Ingredienti (per circa 6 persone)
- Tè verde: 1 cucchiaio abbondante (circa 15 gr) di tè verde cinese tipo Gunpowder, le cui foglie arrotolate rilasciano gradualmente l’aroma.
- Menta fresca: 1 mazzo grande (circa 30 gr) di menta fresca, preferibilmente della varietà Mentha spicata (nota come “nana”).
- Zucchero: 4-5 cucchiai di zucchero (circa 60-80 gr), tradizionalmente in zollette, da dosare a piacere. Il tè marocchino è notoriamente molto dolce.
- Acqua: 1,2 litri di acqua, da portare quasi a ebollizione.
Strumenti
- Teiera marocchina (Berrad): una teiera in metallo con beccuccio lungo, adatta a essere messa direttamente sul fuoco.
- Bicchierini di vetro (Keesan): piccoli bicchieri decorati, resistenti al calore.
- Bollitore o pentolino.
La preparazione del tè marocchino: la ricetta passo dopo passo
La preparazione è un vero e proprio rito che richiede gesti precisi per ottenere il giusto equilibrio di sapori.
- Scaldare la teiera: porta l’acqua a leggero bollore. Versane una piccola quantità nella teiera (berrad), agita per scaldarne le pareti e poi getta via l’acqua.
- “Lavare” il tè: metti le foglie di tè verde Gunpowder nella teiera. Versa un bicchiere di acqua bollente, attendi circa un minuto e versa l’infuso ottenuto in un bicchiere a parte. Questo primo liquido, detto “l’anima del tè”, va conservato.
- Rimuovere l’amaro: versa un altro bicchiere d’acqua calda nella teiera, agita per qualche secondo e getta via quest’acqua. Questo passaggio serve a eliminare il sapore eccessivamente amaro del tè.
- L’infusione: re-inserisci nella teiera “l’anima del tè” che avevi conservato. Aggiungi il mazzo di menta fresca (ben lavata) e lo zucchero. Riempi la teiera con il resto dell’acqua bollente.
- Bollitura e mescolatura: metti la teiera su fuoco basso e porta a leggero bollore per un paio di minuti, finché lo zucchero non è sciolto. Non mescolare mai con un cucchiaino. Per amalgamare i sapori, versa il tè in un bicchiere e riversalo nella teiera. Ripeti questa operazione per 3-4 volte.
- Il servizio: per servire, versa il tè nei bicchierini tenendo la teiera molto in alto. Questo gesto, oltre a essere scenografico, serve a ossigenare la bevanda e a creare in superficie un sottile strato di schiuma, detto “il turbante”. I bicchieri si riempiono solo per due terzi.
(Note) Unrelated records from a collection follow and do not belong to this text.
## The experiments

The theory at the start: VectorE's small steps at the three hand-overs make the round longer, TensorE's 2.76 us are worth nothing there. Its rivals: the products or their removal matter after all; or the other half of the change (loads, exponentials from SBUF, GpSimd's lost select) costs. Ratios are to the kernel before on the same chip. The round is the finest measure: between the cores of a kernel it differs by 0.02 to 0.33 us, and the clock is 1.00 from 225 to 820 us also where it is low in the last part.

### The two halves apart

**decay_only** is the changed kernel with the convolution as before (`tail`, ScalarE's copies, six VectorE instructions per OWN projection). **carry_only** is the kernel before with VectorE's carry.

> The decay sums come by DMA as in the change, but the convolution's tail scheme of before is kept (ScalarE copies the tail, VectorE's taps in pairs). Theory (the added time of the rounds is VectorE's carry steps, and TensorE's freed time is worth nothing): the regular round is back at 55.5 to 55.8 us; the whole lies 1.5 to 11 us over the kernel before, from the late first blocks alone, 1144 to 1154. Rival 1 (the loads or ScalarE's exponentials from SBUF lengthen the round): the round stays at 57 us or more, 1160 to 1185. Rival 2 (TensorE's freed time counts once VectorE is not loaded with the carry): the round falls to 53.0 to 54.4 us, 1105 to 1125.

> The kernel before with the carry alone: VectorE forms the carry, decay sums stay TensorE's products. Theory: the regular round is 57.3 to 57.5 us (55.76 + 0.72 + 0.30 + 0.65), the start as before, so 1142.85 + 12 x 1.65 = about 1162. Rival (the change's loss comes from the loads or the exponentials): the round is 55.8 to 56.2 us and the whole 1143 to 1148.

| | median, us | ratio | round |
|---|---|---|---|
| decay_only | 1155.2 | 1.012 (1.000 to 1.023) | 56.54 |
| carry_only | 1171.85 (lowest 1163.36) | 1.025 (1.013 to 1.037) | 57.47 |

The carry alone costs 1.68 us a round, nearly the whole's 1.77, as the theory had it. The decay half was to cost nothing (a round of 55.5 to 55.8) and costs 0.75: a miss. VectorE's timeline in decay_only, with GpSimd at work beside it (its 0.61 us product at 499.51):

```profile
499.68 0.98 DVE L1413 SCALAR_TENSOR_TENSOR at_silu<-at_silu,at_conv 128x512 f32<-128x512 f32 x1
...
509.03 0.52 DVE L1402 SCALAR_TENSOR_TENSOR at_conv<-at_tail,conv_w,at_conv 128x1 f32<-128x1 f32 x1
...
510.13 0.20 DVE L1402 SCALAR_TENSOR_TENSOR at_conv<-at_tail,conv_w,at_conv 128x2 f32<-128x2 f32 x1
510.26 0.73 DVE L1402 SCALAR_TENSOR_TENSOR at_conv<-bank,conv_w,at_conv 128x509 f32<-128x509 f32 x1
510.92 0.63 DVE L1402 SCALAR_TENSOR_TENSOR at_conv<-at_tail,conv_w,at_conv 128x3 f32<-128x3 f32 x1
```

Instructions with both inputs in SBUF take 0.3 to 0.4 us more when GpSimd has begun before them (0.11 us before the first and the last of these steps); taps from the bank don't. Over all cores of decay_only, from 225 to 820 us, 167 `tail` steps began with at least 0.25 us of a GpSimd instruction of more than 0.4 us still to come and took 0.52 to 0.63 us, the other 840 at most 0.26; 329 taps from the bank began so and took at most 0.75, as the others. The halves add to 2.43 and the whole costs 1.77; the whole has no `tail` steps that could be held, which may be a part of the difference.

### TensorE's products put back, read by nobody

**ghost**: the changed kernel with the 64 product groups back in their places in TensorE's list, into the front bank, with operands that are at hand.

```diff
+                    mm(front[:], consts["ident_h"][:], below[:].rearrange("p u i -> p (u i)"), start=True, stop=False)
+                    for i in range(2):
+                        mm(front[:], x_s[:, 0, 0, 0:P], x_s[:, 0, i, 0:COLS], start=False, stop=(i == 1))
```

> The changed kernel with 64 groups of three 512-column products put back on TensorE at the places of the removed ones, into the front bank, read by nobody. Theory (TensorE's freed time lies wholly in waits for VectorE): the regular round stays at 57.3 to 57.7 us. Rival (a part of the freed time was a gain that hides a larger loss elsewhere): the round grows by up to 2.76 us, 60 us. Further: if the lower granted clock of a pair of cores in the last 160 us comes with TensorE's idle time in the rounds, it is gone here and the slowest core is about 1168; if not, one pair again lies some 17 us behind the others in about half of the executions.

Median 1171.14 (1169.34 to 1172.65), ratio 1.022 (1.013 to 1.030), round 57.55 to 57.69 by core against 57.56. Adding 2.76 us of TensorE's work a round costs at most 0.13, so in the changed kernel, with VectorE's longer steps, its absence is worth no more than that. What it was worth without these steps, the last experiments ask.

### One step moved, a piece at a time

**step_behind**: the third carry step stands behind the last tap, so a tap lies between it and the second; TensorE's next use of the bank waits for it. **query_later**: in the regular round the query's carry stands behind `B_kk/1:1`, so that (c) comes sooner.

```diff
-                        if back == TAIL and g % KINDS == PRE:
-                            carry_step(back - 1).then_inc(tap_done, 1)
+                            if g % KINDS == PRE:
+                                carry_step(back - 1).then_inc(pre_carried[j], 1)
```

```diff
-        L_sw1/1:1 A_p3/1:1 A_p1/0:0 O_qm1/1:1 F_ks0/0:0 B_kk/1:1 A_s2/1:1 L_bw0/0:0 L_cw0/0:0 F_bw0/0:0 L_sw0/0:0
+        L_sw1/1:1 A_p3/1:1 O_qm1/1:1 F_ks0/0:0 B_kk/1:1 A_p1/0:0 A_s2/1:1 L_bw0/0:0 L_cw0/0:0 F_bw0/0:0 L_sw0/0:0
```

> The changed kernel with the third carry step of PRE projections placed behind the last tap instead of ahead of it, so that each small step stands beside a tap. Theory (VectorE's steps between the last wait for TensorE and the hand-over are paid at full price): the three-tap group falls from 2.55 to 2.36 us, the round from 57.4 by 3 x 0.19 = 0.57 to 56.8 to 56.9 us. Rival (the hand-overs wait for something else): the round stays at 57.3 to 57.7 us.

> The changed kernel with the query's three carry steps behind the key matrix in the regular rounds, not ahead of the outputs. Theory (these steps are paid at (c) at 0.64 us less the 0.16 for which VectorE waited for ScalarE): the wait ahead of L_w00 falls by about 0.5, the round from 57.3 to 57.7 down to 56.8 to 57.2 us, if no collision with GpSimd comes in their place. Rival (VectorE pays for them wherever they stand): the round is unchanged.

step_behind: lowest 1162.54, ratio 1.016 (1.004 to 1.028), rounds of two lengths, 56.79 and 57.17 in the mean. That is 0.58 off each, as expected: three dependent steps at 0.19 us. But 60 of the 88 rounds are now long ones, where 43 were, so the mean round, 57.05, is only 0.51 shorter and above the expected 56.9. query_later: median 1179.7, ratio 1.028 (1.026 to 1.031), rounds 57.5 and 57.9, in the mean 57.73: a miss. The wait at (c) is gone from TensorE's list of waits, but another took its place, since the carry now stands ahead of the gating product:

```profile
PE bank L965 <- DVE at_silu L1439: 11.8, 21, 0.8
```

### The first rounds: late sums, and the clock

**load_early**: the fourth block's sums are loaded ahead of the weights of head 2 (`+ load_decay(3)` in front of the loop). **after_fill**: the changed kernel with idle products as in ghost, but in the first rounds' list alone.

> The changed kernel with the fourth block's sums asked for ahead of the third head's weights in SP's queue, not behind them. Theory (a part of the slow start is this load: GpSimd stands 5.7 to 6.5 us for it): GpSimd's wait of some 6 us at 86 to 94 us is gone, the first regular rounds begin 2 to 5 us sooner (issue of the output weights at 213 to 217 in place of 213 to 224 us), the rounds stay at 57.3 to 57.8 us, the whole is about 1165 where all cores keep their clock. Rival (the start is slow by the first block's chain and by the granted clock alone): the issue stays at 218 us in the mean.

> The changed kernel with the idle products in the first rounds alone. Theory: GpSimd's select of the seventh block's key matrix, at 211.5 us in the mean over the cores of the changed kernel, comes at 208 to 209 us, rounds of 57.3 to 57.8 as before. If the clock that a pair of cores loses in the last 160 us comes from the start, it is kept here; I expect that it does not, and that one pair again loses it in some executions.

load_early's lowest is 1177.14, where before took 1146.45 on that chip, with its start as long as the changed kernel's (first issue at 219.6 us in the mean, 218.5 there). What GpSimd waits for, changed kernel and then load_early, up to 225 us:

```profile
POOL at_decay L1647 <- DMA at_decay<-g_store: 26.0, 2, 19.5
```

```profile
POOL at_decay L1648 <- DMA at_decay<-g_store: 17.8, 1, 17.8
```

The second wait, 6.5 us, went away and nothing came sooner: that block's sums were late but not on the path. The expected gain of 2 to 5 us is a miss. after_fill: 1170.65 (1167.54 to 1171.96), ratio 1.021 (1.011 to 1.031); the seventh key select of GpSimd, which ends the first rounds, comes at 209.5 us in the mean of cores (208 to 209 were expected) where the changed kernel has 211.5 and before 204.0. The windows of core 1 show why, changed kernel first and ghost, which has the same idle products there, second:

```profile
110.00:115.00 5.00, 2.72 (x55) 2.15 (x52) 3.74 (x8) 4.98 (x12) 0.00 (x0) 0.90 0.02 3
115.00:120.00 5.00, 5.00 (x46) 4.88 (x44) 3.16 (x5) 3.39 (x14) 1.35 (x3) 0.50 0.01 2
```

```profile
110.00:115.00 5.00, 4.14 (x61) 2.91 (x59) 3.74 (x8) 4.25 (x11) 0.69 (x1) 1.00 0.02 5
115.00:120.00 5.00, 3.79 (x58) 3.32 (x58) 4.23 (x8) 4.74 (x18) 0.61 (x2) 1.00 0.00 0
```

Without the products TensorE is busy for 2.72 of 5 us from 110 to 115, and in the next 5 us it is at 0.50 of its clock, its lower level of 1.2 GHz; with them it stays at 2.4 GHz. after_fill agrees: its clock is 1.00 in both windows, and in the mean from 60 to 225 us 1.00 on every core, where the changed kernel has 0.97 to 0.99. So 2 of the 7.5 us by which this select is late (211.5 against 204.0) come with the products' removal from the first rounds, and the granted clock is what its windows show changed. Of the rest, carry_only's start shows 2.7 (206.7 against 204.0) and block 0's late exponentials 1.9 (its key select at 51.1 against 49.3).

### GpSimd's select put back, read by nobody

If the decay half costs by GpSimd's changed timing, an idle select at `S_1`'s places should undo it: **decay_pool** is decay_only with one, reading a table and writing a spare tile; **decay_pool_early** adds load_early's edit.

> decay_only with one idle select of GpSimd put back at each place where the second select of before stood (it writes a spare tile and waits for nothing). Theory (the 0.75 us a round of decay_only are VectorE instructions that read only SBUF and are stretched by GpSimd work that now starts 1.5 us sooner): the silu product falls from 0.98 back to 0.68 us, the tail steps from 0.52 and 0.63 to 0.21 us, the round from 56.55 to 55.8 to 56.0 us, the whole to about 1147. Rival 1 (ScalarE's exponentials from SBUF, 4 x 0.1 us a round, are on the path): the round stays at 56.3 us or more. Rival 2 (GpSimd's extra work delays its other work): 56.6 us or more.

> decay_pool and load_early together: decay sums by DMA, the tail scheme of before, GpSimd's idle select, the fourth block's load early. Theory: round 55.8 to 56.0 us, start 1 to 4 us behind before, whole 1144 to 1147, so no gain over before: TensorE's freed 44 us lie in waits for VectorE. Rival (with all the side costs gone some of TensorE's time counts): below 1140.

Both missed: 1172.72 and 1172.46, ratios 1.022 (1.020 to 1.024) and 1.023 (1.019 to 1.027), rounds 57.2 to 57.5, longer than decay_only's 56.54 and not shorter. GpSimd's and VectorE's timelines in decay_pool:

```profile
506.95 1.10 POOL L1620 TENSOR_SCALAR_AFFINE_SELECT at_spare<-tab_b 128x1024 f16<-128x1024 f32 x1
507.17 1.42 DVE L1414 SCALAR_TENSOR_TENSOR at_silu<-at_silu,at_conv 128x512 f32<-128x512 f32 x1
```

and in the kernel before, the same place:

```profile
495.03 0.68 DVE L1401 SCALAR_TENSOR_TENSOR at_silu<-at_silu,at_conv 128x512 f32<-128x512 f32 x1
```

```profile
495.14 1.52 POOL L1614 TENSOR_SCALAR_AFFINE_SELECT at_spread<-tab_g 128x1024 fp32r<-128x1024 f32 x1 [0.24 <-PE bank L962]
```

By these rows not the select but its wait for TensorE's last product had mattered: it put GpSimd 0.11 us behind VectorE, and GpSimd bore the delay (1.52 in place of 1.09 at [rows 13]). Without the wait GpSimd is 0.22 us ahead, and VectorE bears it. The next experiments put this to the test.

| I segreti del perfetto tè marocchino | |
|---|---|
| Segreto / Consiglio | Perché è importante |
| Usare tè verde gunpowder | Le sue foglie arrotolate resistono alla bollitura e rilasciano l’aroma gradualmente, senza diventare troppo amare. |
| “Lavare” le foglie di tè | Conservare “l’anima” (il primo infuso) e sciacquare le foglie elimina la polvere e l’amaro in eccesso, per un gusto più pulito. |
| Non usare il cucchiaino | Il tè si mescola versandolo e riversandolo più volte nella teiera. Questo gesto ossigena la bevanda e amalgama i sapori. |
| Servire il tè dall’alto | È un gesto di maestria e rispetto. L’altezza crea una leggera schiuma in superficie che libera gli aromi. |
Il rito dei tre servizi e altre curiosità
Per tradizione, il tè marocchino viene servito tre volte dalla stessa teiera. Poiché le foglie rimangono in infusione, ogni servizio avrà un sapore diverso. Un antico proverbio magrebino, come riportato anche dal sito ufficiale del turismo del Marocco, recita: “Il primo bicchiere è amaro come la vita, il secondo è forte come l’amore, il terzo è dolce come la morte”. Rifiutare un bicchiere di tè è considerato un gesto di grande scortesia.
È possibile arricchire la ricetta aggiungendo altre erbe, come la verbena o l’assenzio (sheba), specialmente in inverno.
Proprietà e benefici del tè alla menta
Oltre a essere delizioso, il tè marocchino ha diverse proprietà benefiche. Il tè verde è ricco di antiossidanti, utili a contrastare l’invecchiamento cellulare. La menta è nota per le sue proprietà digestive e rinfrescanti, aiutando a combattere l’alitosi e ad alleviare il mal di testa. È una bevanda perfetta per concludere un pasto o per una pausa rigenerante durante la giornata.